▸ What to produce:
Exactly the lines starting at the line containing "- **The chain" and ending at the line containing "- **The sum" are to be written out from the listing below, both included.
=== Section Start ===
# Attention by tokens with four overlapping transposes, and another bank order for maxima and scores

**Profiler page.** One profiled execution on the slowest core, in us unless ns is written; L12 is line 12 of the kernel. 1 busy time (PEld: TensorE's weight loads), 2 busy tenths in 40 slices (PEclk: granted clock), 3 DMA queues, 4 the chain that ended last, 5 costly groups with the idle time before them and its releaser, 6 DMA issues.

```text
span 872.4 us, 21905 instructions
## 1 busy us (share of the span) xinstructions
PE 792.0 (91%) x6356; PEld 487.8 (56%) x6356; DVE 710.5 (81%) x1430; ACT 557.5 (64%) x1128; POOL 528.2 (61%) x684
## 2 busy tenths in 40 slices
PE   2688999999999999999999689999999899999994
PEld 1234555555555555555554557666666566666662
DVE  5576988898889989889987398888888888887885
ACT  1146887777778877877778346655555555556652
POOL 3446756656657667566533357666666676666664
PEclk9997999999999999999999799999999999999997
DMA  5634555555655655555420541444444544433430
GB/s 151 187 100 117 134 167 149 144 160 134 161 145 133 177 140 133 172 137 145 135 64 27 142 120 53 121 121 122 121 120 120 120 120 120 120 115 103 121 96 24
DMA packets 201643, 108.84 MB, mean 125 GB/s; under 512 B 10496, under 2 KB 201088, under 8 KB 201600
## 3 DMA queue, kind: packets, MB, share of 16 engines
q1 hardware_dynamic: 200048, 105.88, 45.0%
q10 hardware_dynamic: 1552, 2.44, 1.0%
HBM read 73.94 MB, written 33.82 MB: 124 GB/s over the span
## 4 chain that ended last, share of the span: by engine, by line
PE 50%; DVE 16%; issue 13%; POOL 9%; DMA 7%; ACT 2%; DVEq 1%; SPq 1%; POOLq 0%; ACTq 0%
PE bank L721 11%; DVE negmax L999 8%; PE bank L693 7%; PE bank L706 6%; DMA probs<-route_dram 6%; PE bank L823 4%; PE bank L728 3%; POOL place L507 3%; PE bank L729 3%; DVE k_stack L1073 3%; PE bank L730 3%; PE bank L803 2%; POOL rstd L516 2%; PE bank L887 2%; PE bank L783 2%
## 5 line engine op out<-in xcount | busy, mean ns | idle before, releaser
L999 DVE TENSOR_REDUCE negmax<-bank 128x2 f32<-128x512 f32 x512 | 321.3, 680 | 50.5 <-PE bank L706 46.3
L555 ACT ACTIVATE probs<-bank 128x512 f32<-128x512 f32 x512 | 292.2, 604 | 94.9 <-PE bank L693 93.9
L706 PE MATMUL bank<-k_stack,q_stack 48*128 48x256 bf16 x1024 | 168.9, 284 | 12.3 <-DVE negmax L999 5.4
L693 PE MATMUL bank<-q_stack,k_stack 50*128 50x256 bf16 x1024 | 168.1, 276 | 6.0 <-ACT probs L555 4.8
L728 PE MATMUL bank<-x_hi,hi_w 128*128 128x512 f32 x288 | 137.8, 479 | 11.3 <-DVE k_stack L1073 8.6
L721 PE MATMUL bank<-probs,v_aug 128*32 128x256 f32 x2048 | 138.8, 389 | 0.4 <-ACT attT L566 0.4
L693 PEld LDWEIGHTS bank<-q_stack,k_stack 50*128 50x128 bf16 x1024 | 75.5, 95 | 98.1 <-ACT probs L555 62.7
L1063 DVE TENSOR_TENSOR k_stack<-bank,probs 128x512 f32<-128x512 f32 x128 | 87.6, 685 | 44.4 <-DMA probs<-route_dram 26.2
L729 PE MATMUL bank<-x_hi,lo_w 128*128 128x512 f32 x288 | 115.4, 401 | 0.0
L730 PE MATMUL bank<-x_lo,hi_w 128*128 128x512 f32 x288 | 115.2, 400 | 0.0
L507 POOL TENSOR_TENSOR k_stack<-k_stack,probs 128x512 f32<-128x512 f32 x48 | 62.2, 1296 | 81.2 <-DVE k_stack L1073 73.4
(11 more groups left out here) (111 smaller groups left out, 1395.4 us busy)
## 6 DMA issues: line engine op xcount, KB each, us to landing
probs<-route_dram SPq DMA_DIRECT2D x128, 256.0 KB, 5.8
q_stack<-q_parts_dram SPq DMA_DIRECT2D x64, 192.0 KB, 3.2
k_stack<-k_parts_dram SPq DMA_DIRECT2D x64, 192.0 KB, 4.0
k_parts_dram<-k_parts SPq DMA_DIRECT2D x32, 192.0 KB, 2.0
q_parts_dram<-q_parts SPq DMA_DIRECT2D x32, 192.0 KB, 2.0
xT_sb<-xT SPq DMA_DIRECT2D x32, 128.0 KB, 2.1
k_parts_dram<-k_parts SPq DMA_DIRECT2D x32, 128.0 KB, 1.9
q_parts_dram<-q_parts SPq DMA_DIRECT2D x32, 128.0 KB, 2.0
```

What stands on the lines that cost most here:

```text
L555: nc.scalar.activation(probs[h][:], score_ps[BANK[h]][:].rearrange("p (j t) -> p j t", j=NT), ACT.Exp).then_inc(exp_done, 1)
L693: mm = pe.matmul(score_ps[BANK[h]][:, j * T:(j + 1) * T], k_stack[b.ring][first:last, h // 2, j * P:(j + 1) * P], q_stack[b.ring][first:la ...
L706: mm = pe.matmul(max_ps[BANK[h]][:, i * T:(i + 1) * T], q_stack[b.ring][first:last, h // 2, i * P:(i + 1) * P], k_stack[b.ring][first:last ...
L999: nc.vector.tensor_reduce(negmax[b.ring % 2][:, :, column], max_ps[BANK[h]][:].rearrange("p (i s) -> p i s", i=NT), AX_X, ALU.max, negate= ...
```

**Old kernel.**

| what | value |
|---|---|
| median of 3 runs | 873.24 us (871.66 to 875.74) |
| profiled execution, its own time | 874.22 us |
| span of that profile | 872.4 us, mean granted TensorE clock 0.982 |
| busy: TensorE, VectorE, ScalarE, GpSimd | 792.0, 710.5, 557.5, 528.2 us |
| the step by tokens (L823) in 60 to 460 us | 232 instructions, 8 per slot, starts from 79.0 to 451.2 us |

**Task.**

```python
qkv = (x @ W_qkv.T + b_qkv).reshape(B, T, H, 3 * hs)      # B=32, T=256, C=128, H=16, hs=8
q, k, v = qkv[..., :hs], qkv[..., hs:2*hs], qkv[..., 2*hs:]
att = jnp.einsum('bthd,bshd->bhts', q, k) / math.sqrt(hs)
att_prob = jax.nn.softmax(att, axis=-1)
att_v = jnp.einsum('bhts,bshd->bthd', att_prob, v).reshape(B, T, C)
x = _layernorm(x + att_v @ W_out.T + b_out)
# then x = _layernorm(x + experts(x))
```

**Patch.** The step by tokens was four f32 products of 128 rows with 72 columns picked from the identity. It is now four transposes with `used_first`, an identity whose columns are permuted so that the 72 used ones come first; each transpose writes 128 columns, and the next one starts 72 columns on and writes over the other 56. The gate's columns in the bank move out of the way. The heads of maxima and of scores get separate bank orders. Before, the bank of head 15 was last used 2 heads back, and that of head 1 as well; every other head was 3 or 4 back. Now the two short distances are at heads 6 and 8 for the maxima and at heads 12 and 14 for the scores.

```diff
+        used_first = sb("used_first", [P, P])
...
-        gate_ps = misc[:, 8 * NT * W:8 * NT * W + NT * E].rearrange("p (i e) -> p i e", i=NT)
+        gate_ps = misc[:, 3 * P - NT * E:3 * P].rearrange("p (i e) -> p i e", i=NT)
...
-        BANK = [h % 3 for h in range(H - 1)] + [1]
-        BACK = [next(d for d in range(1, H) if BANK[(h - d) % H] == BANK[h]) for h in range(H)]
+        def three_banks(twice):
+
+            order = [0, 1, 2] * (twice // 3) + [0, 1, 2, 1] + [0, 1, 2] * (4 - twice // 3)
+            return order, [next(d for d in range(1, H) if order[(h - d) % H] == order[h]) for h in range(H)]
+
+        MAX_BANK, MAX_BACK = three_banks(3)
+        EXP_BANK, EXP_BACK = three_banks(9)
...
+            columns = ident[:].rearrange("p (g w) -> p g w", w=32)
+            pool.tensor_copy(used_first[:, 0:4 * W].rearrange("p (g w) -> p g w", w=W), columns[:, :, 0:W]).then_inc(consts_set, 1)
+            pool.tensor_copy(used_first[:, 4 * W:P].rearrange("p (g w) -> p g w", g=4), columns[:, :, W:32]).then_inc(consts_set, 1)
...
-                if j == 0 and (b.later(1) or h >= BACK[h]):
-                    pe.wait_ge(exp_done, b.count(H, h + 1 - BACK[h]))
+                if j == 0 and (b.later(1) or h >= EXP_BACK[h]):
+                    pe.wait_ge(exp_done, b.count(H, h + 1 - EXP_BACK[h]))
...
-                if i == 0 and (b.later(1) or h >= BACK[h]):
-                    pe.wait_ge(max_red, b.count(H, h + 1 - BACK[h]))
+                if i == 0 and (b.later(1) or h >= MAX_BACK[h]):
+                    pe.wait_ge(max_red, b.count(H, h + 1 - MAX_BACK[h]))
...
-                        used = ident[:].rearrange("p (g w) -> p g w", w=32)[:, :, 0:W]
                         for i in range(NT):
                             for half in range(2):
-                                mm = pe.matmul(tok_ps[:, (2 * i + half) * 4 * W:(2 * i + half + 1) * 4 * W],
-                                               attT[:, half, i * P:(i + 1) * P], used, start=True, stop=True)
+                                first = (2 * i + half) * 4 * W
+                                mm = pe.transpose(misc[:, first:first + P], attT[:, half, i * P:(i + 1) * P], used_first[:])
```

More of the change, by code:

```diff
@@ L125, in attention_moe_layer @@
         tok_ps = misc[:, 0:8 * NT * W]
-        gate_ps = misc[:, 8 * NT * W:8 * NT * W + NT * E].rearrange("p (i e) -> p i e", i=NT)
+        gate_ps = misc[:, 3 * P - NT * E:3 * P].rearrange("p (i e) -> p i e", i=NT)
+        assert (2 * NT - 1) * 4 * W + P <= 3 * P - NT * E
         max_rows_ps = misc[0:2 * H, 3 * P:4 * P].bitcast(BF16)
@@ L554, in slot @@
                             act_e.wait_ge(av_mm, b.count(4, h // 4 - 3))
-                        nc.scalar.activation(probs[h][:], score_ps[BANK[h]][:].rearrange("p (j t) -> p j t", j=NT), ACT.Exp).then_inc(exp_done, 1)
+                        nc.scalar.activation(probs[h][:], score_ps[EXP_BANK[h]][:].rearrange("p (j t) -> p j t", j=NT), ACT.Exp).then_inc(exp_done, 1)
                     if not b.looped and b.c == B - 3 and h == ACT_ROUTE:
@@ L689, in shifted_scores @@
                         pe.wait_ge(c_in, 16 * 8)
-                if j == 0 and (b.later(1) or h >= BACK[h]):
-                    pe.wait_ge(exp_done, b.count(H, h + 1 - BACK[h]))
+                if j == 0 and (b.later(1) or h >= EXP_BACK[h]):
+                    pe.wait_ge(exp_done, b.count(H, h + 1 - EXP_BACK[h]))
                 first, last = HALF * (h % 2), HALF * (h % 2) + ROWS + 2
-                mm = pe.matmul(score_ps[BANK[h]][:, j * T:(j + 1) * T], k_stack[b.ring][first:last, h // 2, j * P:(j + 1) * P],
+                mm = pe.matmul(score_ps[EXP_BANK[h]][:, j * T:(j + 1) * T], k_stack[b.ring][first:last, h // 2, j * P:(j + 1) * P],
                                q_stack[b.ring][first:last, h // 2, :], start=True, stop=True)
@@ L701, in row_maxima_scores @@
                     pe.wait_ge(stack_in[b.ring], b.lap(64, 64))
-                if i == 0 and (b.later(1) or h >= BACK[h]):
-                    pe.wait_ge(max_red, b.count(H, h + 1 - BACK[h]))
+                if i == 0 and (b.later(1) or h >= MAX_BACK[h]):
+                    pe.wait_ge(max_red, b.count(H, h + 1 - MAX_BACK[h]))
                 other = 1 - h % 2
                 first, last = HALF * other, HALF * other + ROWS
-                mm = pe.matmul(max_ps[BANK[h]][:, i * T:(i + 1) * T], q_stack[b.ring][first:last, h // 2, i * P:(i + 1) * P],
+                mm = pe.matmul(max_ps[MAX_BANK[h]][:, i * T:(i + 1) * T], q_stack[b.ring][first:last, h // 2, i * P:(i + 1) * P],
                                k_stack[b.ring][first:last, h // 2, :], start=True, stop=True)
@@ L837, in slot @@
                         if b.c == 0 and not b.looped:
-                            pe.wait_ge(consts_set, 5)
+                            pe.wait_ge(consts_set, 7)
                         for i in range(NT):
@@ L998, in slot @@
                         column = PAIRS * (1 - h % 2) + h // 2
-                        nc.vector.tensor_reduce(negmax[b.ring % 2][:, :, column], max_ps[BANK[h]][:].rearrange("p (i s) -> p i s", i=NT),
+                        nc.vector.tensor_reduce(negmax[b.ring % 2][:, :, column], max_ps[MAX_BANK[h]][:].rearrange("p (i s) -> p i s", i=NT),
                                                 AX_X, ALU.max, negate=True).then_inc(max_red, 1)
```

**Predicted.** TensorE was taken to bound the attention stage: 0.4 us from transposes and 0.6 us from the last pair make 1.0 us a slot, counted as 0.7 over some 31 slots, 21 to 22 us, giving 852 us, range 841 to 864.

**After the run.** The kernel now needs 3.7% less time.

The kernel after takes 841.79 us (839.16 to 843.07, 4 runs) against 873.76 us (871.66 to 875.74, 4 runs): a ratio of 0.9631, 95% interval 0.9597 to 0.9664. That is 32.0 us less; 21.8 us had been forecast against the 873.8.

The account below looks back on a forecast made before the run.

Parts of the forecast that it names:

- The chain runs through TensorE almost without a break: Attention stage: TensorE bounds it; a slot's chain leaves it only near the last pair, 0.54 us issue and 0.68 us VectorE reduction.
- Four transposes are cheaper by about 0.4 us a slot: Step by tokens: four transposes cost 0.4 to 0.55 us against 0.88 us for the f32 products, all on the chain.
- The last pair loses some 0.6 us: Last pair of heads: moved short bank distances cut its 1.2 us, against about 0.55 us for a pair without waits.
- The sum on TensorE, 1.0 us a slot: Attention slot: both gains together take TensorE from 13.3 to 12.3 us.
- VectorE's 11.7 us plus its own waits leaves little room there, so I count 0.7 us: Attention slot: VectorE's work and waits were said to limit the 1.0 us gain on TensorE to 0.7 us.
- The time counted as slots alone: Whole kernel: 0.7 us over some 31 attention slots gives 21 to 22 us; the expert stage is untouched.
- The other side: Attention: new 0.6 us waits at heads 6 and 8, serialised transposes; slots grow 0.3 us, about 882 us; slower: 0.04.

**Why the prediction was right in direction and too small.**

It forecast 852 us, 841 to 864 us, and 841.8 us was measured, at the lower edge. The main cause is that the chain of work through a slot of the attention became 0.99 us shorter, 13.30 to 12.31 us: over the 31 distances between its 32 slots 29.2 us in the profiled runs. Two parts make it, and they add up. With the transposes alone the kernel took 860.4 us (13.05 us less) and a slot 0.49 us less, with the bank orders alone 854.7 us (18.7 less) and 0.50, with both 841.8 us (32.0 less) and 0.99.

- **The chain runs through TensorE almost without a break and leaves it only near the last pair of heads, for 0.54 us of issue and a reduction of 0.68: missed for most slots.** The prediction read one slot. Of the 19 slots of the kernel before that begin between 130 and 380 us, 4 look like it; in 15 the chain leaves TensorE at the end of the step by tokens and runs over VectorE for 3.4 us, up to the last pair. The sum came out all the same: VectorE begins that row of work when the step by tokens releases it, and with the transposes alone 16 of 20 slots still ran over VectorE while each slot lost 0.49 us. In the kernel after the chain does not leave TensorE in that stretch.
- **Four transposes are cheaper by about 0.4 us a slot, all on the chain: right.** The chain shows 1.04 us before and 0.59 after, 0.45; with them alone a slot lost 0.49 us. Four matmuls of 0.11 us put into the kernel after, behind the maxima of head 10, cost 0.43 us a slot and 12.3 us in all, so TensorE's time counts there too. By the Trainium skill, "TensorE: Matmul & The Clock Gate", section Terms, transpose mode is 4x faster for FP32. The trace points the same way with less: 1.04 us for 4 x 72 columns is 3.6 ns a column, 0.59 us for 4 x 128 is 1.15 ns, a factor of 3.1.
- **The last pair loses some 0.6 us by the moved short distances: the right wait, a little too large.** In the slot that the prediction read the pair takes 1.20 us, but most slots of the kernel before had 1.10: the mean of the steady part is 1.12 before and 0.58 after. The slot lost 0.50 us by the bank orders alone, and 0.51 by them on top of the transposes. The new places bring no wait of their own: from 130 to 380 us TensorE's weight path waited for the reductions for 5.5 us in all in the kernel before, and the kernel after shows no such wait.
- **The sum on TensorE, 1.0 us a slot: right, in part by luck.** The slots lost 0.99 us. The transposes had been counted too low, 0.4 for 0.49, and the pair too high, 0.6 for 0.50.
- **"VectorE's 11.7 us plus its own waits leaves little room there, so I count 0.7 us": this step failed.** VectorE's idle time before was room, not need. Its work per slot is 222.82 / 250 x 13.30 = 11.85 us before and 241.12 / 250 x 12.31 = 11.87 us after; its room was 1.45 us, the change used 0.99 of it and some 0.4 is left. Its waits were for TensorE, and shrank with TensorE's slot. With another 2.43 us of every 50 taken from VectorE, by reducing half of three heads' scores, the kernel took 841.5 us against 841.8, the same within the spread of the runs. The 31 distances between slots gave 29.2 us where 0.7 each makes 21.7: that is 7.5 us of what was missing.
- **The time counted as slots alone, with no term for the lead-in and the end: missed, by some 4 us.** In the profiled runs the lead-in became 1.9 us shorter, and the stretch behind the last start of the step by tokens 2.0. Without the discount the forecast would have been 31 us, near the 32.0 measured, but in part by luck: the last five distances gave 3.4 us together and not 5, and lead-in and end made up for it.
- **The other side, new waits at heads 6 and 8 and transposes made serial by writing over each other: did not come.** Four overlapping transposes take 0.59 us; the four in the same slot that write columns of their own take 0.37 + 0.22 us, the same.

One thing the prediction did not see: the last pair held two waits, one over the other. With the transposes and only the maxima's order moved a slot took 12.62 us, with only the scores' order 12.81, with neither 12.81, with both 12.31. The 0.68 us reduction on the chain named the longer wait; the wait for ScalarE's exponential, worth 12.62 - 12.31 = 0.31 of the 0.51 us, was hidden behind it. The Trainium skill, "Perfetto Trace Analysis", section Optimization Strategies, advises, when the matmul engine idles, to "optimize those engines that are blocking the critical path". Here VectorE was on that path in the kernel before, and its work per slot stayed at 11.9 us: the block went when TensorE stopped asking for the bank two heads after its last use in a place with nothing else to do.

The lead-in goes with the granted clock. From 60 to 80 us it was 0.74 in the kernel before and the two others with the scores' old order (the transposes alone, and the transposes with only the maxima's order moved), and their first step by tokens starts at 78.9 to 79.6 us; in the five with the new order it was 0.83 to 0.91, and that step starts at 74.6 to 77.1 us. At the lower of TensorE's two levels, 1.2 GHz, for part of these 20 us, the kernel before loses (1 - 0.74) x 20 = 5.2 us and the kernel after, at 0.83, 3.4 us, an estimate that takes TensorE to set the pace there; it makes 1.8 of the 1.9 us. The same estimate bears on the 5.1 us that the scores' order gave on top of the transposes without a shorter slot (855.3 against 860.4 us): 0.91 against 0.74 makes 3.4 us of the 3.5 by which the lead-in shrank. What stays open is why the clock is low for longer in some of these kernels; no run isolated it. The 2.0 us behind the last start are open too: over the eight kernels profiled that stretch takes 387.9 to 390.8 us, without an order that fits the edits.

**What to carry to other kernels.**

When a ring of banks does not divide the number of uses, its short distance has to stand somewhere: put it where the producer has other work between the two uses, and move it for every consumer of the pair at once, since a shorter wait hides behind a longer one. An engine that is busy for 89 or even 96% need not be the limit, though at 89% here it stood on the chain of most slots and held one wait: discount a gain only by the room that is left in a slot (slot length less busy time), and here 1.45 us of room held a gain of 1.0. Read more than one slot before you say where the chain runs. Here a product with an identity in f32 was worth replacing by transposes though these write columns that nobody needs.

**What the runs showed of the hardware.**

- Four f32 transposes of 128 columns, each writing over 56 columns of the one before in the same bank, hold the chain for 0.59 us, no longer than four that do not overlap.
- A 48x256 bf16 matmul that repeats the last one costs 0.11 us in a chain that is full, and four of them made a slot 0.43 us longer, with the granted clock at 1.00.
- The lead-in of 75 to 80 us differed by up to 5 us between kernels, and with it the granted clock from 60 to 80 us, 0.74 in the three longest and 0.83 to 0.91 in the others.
=== Section End ===
▸ Task output:
- **The chain runs through TensorE almost without a break and leaves it only near the last pair of heads, for 0.54 us of issue and a reduction of 0.68: missed for most slots.** The prediction read one slot. Of the 19 slots of the kernel before that begin between 130 and 380 us, 4 look like it; in 15 the chain leaves TensorE at the end of the step by tokens and runs over VectorE for 3.4 us, up to the last pair. The sum came out all the same: VectorE begins that row of work when the step by tokens releases it, and with the transposes alone 16 of 20 slots still ran over VectorE while each slot lost 0.49 us. In the kernel after the chain does not leave TensorE in that stretch.
- **Four transposes are cheaper by about 0.4 us a slot, all on the chain: right.** The chain shows 1.04 us before and 0.59 after, 0.45; with them alone a slot lost 0.49 us. Four matmuls of 0.11 us put into the kernel after, behind the maxima of head 10, cost 0.43 us a slot and 12.3 us in all, so TensorE's time counts there too. By the Trainium skill, "TensorE: Matmul & The Clock Gate", section Terms, transpose mode is 4x faster for FP32. The trace points the same way with less: 1.04 us for 4 x 72 columns is 3.6 ns a column, 0.59 us for 4 x 128 is 1.15 ns, a factor of 3.1.
- **The last pair loses some 0.6 us by the moved short distances: the right wait, a little too large.** In the slot that the prediction read the pair takes 1.20 us, but most slots of the kernel before had 1.10: the mean of the steady part is 1.12 before and 0.58 after. The slot lost 0.50 us by the bank orders alone, and 0.51 by them on top of the transposes. The new places bring no wait of their own: from 130 to 380 us TensorE's weight path waited for the reductions for 5.5 us in all in the kernel before, and the kernel after shows no such wait.
- **The sum on TensorE, 1.0 us a slot: right, in part by luck.** The slots lost 0.99 us. The transposes had been counted too low, 0.4 for 0.49, and the pair too high, 0.6 for 0.50.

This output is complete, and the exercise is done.